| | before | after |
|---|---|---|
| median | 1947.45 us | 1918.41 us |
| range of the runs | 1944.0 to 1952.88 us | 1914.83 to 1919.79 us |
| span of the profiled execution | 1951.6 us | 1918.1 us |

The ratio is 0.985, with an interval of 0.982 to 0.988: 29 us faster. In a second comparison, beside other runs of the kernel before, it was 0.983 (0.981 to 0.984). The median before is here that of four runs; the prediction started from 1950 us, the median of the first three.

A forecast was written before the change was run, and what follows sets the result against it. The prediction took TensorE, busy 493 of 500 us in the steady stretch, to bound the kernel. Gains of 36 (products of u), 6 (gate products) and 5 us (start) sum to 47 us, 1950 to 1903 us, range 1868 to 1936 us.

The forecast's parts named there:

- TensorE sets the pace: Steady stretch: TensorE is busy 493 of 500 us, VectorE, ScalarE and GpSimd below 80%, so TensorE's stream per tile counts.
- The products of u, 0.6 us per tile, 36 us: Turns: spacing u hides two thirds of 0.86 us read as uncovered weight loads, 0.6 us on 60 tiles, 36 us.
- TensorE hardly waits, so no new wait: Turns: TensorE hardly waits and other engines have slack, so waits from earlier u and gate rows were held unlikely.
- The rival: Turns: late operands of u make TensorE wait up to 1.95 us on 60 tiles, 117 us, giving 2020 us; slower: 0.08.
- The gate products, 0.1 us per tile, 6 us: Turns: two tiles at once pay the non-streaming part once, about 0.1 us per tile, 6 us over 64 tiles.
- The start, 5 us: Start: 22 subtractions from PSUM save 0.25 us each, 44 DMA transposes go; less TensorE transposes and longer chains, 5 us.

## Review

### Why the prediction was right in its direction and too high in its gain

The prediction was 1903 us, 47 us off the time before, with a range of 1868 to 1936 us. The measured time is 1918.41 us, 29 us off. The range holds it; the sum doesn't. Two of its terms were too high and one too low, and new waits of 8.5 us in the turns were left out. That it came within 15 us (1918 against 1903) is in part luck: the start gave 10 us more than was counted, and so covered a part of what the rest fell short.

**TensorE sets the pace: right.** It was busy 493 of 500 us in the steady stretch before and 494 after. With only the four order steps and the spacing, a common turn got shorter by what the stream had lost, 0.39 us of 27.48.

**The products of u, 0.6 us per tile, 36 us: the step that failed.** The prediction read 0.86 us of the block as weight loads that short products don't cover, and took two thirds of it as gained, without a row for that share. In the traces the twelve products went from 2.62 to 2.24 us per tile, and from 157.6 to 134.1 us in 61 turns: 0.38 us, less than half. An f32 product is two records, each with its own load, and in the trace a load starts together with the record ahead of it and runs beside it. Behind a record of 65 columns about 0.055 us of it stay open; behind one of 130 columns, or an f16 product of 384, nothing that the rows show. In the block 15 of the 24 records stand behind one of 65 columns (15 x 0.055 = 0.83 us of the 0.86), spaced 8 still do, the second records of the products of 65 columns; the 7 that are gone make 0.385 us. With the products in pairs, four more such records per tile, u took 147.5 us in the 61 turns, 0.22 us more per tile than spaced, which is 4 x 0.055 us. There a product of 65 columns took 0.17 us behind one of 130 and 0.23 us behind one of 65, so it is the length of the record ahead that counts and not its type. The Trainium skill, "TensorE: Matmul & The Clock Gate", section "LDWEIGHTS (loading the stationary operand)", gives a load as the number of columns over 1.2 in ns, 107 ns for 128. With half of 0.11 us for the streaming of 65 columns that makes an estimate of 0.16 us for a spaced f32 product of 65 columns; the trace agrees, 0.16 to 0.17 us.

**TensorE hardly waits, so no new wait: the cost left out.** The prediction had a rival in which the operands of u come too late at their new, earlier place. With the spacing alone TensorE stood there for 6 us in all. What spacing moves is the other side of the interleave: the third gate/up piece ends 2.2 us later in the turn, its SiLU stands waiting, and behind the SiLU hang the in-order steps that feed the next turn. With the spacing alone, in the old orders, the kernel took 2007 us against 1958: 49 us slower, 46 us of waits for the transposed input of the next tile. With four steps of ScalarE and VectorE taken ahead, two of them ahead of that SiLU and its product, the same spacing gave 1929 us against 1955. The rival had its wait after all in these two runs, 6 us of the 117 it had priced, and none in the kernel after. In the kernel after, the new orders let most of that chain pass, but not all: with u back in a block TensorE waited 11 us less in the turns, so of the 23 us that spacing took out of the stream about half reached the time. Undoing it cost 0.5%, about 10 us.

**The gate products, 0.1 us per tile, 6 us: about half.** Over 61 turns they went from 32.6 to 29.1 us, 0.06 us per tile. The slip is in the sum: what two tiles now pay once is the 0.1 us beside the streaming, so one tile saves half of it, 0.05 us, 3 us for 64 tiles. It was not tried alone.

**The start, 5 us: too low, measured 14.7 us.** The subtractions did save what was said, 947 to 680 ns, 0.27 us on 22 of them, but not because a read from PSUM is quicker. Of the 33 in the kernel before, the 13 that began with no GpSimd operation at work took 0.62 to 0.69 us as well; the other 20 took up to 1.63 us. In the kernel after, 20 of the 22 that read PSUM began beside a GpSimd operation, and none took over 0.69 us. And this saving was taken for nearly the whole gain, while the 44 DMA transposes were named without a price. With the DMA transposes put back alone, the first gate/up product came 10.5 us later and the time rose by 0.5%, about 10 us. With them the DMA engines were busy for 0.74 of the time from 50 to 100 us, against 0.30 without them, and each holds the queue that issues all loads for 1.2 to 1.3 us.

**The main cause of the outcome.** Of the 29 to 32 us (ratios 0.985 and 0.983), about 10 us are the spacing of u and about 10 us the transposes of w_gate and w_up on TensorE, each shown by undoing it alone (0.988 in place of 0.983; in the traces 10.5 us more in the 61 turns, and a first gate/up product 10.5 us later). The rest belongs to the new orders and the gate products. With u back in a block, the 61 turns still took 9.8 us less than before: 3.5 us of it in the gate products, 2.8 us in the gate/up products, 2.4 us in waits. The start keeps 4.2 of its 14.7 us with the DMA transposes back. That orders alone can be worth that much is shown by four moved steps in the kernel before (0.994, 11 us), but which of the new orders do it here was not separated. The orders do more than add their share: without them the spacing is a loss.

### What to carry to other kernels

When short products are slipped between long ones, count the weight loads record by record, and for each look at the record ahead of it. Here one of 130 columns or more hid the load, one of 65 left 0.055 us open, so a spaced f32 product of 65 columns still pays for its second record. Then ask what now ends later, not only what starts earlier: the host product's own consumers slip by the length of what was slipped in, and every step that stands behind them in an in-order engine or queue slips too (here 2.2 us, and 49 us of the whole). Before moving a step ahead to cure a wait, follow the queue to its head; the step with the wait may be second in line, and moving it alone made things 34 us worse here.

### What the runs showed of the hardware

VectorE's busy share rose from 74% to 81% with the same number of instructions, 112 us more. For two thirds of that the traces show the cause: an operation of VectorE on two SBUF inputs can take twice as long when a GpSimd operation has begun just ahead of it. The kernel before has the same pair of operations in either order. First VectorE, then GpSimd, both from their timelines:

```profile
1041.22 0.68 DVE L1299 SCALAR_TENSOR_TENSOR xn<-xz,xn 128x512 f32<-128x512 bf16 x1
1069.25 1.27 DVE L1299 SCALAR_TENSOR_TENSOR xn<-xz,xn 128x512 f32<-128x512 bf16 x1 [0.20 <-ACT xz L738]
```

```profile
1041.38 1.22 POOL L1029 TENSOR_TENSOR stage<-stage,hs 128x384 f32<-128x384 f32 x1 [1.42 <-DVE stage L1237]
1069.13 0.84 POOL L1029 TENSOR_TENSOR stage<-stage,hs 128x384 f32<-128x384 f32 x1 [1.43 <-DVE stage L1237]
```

══════

▶ _Exercise instructions_
Search the listing for the word "POOL", and copy every line in which it is found.

▶ _Exercise solution_
1041.38 1.22 POOL L1029 TENSOR_TENSOR stage<-stage,hs 128x384 f32<-128x384 f32 x1 [1.42 <-DVE stage L1237]
1069.13 0.84 POOL L1029 TENSOR_TENSOR stage<-stage,hs 128x384 f32<-128x384 f32 x1 [1.43 <-DVE stage L1237]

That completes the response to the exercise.